Polityczne tło kryzysu
Éric Coquerel, poseł lewicowej Francji Niepokornej (LFI), już przed głosowaniem sugerował daleko idące konsekwencje. "prezydent jest dziś przeszkodą, a nie rozwiązaniem. Dziś głosujemy nie tylko nad wotum nieufności dla rządu, ale również ogłaszamy koniec mandatu prezydenta". Marine Le Pen natomiast utrzymuje, że poparcie wniosku o wotum nieufności nie było decyzją podjętą "z radością serca", ale koniecznym krokiem dla "ochrony narodu francuskiego".
Mathilde Panot, przewodnicząca klubu LFI w Zgromadzeniu Narodowym, wezwała Macrona do odejścia i zorganizowania przedterminowych wyborów prezydenckich. Jean-Luc Mélenchon, lider formacji, ocenił sytuację jeszcze bardziej radykalnie, twierdząc, że "Macron nie przetrwa trzech lat nawet z Barnierem co trzy miesiące".
Szczególnie istotna jest deklaracja Marine Le Pen o gotowości do współpracy nad nowym budżetem. Liderka Zjednoczenia Narodowego stawia jednak warunek uwzględnienia jej postulatów, co może dodatkowo skomplikować proces formowania nowego rządu i przyjęcia budżetu.

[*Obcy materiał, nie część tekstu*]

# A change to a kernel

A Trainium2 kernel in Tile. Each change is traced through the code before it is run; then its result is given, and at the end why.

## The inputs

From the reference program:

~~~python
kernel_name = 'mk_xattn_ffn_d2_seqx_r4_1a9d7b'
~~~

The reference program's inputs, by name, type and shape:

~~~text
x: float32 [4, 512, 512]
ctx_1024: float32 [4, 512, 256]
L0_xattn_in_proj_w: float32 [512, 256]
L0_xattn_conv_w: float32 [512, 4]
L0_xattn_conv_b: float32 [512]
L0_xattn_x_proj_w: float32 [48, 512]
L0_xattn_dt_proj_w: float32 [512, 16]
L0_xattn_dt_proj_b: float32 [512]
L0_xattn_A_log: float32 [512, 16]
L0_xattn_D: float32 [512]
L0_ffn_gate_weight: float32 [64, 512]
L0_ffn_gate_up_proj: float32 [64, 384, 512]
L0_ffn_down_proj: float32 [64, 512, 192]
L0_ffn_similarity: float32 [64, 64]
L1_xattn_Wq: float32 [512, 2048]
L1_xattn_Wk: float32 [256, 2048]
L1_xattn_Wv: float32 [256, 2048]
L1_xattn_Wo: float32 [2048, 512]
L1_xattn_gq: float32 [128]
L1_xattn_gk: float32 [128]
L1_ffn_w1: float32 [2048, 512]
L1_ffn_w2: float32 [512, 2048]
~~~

Sytuację dodatkowo komplikuje fakt, że jest to pierwszy taki przypadek od czasów rządu Georgesa Pompidou w 1962 roku. Za wnioskiem o wotum nieufności głosowało 331 deputowanych, znacznie przekraczając wymagany próg 288 głosów. Tak szerokie poparcie dla wniosku pokazuje głębokość kryzysu politycznego we Francji.
Analitycy zwracają uwagę, że kryzys polityczny może mieć długofalowe konsekwencje dla francuskiej gospodarki. Przedłużająca się niepewność i brak stabilnego rządu mogą wpłynąć na decyzje inwestorów oraz pogorszyć pozycję Francji na międzynarodowych rynkach finansowych. Szczególnie istotne będą najbliższe tygodnie, które pokażą, czy możliwe jest stworzenie nowej, stabilnej większości parlamentarnej.